What He Delivered: Rather than structural change, Trump offered symbolic dominance—substituting emotional loyalty for measurable progress, leaving many of his core voters economically stagnant and institutionally disillusioned. While he enacted some tax reforms and regulatory rollbacks, these benefits were unevenly distributed and often overshadowed by narrative volatility. The promised economic nationalism materialized primarily as trade wars and cultural grievance. Many of his supporters, while emotionally engaged, remained economically vulnerable and politically alienated.
C. American Culture
Behavioral Entrenchment: Identity became behaviorally encoded into partisan tribes, limiting cross-group dialogue and moral empathy. Cultural and political behavior hardened around narrative affiliation, discouraging compromise and common ground.
Civic Erosion: Shared national values and institutional respect were replaced by loyalty signaling and cultural polarization. Constant defiance became a governing norm, weakening democratic expectations over time. This shift diluted expectations of integrity in public leadership.
Taken together, the economic, perceptual, and cultural effects of CNG reflect a comprehensive reprogramming of American public life. Rather than stabilizing national systems, Trump’s model activated a permanent state of polarization and uncertainty—replacing the rule-based mechanics of free market governance with a volatility economy built on symbolic control.

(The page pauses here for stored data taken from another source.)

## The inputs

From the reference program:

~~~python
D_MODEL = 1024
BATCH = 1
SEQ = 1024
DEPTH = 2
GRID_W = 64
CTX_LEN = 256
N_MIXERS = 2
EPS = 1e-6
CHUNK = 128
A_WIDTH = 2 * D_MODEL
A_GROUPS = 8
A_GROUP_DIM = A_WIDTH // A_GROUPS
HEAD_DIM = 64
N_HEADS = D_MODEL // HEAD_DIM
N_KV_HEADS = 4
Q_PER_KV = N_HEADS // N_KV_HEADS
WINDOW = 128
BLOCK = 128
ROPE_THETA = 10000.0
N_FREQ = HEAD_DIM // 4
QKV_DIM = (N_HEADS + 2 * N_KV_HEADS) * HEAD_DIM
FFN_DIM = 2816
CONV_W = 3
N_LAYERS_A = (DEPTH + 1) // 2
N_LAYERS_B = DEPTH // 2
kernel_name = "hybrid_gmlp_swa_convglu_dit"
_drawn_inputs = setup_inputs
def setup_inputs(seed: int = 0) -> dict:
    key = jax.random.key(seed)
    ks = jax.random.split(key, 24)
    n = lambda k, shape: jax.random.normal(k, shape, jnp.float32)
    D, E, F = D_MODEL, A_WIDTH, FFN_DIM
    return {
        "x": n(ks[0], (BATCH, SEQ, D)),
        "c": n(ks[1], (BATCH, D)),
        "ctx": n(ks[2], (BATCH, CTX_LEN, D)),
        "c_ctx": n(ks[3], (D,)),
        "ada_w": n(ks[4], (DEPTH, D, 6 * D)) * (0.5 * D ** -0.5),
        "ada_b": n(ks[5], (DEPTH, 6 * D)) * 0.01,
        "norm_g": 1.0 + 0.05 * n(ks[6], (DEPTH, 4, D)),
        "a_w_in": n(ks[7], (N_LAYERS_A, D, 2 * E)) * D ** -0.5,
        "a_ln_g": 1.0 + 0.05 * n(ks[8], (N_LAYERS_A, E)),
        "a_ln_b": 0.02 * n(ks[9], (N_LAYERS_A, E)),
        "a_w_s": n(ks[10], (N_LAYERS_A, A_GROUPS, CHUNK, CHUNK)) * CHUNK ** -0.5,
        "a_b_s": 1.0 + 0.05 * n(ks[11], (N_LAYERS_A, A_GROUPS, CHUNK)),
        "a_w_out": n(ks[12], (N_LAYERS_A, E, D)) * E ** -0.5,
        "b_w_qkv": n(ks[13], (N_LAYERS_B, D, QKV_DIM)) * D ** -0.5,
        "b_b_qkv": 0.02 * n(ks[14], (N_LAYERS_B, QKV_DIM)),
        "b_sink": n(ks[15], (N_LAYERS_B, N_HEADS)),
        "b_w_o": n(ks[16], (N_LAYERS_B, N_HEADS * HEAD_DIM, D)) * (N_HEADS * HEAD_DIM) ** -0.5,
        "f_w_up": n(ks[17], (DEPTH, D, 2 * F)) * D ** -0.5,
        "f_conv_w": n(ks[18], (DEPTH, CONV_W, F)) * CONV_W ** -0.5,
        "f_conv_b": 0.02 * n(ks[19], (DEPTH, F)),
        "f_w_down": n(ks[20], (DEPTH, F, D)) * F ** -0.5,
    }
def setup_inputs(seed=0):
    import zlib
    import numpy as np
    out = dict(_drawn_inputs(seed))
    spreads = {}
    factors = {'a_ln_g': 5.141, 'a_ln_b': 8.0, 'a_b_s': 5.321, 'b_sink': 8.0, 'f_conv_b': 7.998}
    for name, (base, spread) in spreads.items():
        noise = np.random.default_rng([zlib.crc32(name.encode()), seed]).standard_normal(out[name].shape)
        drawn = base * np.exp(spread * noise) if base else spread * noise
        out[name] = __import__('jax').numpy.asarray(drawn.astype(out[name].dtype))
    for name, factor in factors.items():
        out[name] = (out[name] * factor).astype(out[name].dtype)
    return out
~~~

VI. Narrative Economics Vision Simulation: Presidential Governance Profiles
To visualize the institutional effects of Coercive Narrative Governance (CNG), MindCast AI applied its NarrativeEconomicsVision framework to simulate and compare five U.S. presidential administrations. These simulations quantify the relationship between narrative volatility, institutional alignment, and moral integrity using calibrated CDT metrics. The charts below highlight (1) the escalating volatility of political narratives, (2) the weakening alignment between institutions and public trust.
VII. Institutional Moral Integrity under Narrative Stress
This section evaluates which administrations maintained coherence between their stated economic values and institutional behaviors under stress. The analysis measures:
Moral-Coherence Under Pressure
Institutional Consistency Between Words and Actions
Narrative Alignment with Public Duty rather than Personal Loyalty
Trump’s tactics align with patterns of psychological manipulation recognizable in authoritarian environments:
Chutzpah: Trump consistently defied democratic norms while projecting a moral superiority that demanded unwavering loyalty. He normalized behavior that would have been disqualifying for others, transforming audacity into a governing style. This audacity created confusion in norms and blurred lines of accountability.
Gaslighting: Trump repeatedly denied objective realities—from crowd sizes to election results—to disorient public understanding and institutional coherence. By flooding the public sphere with contradiction, he eroded trust in the media, the courts, and fact-based consensus itself.
Projection: He regularly accused others of treason, corruption, and disloyalty, often as a deflection from his own legal and ethical vulnerabilities. This redirected scrutiny and mobilized supporters around a binary loyalty test, further polarizing the institutional environment.
Moral Inversion: Acts of insubordination, obstruction, or rule-breaking were recast as patriotic resistance to the “deep state” or elite conspiracy. This inversion of ethics turned destructive behavior into symbolic virtue—reshaping institutional values to fit personal narrative control.
These tactics are not peripheral—they are central to how narrative authoritarianism operates under stress. This analysis exposes them not only as strategic opportunism but as a breakdown in institutional moral architecture (MindCast AI: The Moral Dangers of Narrative Governance).
VIII. Conclusion: Post-Conservatism and the Narrative State
This white paper set out to model the evolution—and erosion—of conservative free market governance by applying CDT simulations to U.S. presidencies from Reagan to Trump. Using MindCast AI’s forecasting and stress-testing framework, we examined how institutional integrity, economic signaling, and public perception have responded to the increasing dominance of narrative as a governing force.
Trump’s legacy is not one of conservative economics, but of narrative-centered coercion. Coercive Narrative Governance is not an accident—it is a designed system that repurposes legal, regulatory, and media institutions into instruments of symbolic loyalty. Its departure from Friedman-style conservatism signals a shift toward a political economy where markets are not free, but filtered—and where governance is not by rules, but by resonance.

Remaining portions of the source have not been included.